Kavanaugh also wrote the majority opinion last year striking down another important Obama climate rule—EPA’s regulation of HFCs, potent greenhouse gases used in cooling—as outside the agency’s authority under the Clean Air Act.
“EPA’s well-intentioned policy objectives with respect to climate change do not on their own authorize the agency to regulate,” Kavanaugh wrote. “… Congress’s failure to enact general climate change legislation does not authorize EPA to act. Under the Constitution, congressional inaction does not license an agency to take matters into its own hands, even to solve a pressing policy issue such as climate change.”
The Trump administration has appealed that decision—a case the Supreme Court has yet to decide whether to take. Legal experts say if the court does take the case, Kavanaugh almost certainly would recuse himself.
Striking Down Cross-State Pollution Rules
Goffman said one of Kavanaugh’s most telling environmental opinions was his 2012 decision to strike down the EPA’s rules for addressing cross-state pollution from power plants, a decision that was overturned by a 6-3 Supreme Court, including both Kennedy and Chief Justice John Roberts in the majority.
“He looked at a technical issue that involved an analysis both of atmospheric chemistry and economics, and substituted the judgment of EPA’s with his own,” Goffman said. “To me, it’s a ‘tell’ of his anti-EPA mind set.”
“It’s a respectable philosophy that it’s really Congress, rather than the executive branch, that should set policy,” said Goffman. “But as with many philosophies, they don’t come out that well when they meet actual reality. You end up with the judge saying, I know better than Congress what Congress should have done here, even though Congress understood the dynamics of science and set out a strategy for EPA keeping up with that science.”
Kavanaugh’s Concerns About Costs to Business
Kavanaugh also has expressed concern over whether the EPA is sufficiently weighing the cost to business in decisions to benefit the environment, as in a dissenting opinion against the agency’s withdrawal of a Clean Water Act permit for a coal operation.
Similarly, in a 2014 dissent about EPA’s regulations governing mercury emissions from coal plants, Kavanaugh said the agency should have considered the costs when considering at the outset whether it was even appropriate to control the pollutant, a powerful neurotoxin that can cause developmental disorders and other ailments.
And he has written, much as has Trump’s first Supreme Court nominee, Justice Neil Gorsuch, that courts should give less deference to federal agencies where the law is ambiguous—a principle that has governed federal administrative law for 30 years.
“The takeaway message,” said Ann Carlson, director of UCLA School of Law’s Emmett Institute on Climate Change, writing on the institute’s blog, “is that he will construe EPA authority very narrowly and virtually always, but not every single time, in favor of regulated parties and against environmental interests.”
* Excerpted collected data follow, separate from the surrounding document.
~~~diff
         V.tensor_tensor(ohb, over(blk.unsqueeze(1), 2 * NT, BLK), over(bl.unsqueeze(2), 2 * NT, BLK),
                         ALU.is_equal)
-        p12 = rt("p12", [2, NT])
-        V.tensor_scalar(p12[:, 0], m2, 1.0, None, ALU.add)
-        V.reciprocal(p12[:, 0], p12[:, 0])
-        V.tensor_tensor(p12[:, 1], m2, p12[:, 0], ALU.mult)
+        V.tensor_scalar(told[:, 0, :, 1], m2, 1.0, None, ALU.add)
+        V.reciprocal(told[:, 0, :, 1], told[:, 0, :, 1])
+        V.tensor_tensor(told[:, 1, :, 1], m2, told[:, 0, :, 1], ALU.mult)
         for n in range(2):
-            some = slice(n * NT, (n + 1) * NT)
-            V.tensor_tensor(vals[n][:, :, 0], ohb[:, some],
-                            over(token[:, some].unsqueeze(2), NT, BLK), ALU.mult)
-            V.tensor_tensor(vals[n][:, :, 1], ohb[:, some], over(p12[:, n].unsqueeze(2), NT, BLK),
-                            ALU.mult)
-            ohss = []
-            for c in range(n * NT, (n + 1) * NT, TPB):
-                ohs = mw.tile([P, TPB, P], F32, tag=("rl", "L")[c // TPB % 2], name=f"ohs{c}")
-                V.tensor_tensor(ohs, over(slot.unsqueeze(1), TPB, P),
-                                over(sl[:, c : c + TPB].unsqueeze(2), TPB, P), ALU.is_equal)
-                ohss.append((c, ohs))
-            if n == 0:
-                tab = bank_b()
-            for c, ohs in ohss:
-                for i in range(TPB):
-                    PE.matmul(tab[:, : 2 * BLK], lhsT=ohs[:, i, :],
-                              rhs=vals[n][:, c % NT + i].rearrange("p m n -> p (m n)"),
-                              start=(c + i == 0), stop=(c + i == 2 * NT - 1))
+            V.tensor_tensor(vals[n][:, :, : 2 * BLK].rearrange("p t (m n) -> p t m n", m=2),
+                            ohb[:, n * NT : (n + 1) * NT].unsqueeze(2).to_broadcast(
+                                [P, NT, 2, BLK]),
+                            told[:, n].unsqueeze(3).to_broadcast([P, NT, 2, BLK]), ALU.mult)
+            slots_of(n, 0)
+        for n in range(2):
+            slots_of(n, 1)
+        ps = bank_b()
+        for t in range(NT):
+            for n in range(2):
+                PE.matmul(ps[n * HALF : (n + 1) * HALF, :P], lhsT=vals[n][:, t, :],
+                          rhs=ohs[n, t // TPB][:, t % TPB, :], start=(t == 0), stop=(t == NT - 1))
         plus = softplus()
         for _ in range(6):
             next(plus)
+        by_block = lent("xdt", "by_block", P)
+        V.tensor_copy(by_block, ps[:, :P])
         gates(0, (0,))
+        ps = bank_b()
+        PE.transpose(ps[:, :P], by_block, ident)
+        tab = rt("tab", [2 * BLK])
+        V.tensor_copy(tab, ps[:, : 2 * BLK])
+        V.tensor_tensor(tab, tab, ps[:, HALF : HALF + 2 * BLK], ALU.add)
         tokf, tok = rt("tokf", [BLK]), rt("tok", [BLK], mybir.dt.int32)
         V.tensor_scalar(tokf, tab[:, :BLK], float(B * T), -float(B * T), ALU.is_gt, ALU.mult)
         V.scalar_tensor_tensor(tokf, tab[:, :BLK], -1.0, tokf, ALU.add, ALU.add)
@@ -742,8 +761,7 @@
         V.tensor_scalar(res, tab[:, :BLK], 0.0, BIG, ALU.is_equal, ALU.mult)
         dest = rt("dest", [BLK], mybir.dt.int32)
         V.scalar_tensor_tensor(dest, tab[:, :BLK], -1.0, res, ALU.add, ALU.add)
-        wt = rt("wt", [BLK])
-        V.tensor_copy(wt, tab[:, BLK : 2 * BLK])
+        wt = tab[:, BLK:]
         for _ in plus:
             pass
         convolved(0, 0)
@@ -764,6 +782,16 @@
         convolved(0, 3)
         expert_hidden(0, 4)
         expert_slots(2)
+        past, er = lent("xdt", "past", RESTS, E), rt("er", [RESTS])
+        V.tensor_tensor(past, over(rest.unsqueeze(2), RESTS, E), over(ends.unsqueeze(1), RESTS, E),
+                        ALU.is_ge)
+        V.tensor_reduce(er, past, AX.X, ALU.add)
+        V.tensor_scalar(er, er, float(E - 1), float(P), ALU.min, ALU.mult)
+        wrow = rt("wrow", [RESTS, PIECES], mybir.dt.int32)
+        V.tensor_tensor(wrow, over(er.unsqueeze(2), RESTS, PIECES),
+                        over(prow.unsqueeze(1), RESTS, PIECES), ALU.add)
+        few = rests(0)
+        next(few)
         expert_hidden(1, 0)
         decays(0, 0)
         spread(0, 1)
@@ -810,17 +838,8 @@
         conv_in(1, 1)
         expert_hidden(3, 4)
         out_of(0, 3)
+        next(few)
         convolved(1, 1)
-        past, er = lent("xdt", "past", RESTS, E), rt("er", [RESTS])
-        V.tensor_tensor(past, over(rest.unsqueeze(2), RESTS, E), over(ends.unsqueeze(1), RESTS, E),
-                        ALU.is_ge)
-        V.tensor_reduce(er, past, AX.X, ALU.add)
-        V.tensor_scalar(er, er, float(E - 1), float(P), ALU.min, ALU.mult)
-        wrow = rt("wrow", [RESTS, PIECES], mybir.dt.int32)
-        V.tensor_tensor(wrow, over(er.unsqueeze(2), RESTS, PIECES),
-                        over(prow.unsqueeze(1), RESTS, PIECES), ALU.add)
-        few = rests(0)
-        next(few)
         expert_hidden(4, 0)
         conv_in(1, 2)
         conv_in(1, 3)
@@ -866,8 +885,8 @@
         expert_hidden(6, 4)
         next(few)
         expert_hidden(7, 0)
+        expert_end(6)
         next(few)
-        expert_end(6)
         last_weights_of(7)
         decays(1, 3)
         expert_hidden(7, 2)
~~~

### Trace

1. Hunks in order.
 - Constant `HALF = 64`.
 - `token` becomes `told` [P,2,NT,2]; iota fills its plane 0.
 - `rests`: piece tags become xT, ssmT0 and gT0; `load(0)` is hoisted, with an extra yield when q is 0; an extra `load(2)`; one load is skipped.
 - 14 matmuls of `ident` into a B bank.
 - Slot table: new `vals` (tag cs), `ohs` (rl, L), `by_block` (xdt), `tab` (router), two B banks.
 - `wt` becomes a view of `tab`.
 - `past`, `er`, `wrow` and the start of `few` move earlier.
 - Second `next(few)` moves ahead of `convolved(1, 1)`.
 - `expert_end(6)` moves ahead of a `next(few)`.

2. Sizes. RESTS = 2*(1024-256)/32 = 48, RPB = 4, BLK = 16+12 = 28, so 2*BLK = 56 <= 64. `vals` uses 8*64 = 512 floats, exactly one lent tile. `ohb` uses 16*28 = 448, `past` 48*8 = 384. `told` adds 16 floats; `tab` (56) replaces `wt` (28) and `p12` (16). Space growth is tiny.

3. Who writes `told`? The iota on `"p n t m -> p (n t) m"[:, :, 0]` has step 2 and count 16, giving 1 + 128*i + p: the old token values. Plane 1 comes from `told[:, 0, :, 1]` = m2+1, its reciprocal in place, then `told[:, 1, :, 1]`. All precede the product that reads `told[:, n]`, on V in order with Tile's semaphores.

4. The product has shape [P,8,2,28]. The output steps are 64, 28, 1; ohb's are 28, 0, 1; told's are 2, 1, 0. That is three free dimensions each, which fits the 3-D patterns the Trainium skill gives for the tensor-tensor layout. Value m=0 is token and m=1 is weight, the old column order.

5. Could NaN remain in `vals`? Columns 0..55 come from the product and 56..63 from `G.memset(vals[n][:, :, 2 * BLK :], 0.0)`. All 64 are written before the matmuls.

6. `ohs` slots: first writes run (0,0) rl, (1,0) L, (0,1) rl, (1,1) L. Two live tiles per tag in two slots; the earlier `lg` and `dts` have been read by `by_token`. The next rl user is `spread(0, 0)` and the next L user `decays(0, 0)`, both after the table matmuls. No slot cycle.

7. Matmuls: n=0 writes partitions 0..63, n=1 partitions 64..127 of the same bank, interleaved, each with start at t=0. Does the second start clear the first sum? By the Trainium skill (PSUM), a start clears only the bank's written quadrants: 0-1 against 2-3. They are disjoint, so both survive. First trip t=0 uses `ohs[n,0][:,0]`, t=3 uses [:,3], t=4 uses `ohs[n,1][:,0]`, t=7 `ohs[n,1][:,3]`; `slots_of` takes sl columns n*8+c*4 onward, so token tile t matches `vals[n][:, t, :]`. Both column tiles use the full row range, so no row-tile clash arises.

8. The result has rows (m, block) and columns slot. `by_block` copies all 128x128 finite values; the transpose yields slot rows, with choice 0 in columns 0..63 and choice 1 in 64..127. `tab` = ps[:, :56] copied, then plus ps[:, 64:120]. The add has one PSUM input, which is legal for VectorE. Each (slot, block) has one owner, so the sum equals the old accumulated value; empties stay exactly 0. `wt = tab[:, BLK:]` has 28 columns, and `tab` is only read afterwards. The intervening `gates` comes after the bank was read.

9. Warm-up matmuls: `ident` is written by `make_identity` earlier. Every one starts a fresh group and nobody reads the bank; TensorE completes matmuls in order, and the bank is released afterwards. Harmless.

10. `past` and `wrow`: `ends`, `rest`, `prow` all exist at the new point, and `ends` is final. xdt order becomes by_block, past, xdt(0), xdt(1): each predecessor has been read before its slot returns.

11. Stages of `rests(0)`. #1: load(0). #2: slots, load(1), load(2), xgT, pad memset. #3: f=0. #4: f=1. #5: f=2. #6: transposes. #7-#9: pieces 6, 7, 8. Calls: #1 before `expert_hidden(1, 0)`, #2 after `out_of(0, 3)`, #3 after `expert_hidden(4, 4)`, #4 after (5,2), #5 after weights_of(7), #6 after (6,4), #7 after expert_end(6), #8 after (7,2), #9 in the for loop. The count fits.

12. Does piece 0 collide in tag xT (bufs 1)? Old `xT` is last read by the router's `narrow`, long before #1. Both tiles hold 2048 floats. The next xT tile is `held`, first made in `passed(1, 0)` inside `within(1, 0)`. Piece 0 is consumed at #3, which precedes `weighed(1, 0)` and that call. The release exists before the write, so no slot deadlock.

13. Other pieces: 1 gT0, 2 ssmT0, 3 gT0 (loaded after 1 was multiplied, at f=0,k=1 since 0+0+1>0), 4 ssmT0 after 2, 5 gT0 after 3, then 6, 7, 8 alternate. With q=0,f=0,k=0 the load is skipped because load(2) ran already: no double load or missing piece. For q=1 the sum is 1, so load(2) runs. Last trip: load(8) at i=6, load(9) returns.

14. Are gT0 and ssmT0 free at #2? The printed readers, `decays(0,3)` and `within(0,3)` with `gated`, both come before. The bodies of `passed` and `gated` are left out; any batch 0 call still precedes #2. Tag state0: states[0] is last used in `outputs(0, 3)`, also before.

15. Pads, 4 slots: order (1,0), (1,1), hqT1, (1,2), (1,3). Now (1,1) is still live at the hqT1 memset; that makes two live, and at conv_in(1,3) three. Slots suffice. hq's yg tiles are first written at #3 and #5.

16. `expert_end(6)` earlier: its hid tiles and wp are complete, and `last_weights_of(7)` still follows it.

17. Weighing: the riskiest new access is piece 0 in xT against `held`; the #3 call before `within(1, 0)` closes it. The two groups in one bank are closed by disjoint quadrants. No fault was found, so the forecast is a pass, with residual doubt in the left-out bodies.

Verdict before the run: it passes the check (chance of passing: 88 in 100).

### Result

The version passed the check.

Potential Impact on Lawsuits Against Big Oil
But most environmental law experts do not see Kavanaugh’s ascent triggering a radical change in direction for a Supreme Court that already was hostile territory for environmental litigants.
“Kennedy was a pivotal vote, and we got him in Massachusetts, but we lost him in other climate cases,” said David Bookbinder, chief counsel of the Niskanen Center, which advocates on environmental issues from a libertarian standpoint.
For example, he said, Kennedy sided with Justice Antonin Scalia in approving the stay of Obama’s Clean Power Plan in 2016.
“But Kennedy was gettable. Kavanaugh will not be. It locks in a bad majority for dealing with climate and for dealing with environmental issues in general,” Bookbinder said.
Gerrard believes that will extend beyond the question of EPA’s authority. He thinks Kavanaugh may not look favorably on the cases that seek to hold oil companies legally liable for the costs that society and communities are bearing on climate change. “The fact that he thinks it is Congress that should be making the key decisions on climate change, and not the EPA, would suggest that he doesn’t think the courts should be making the policy either.”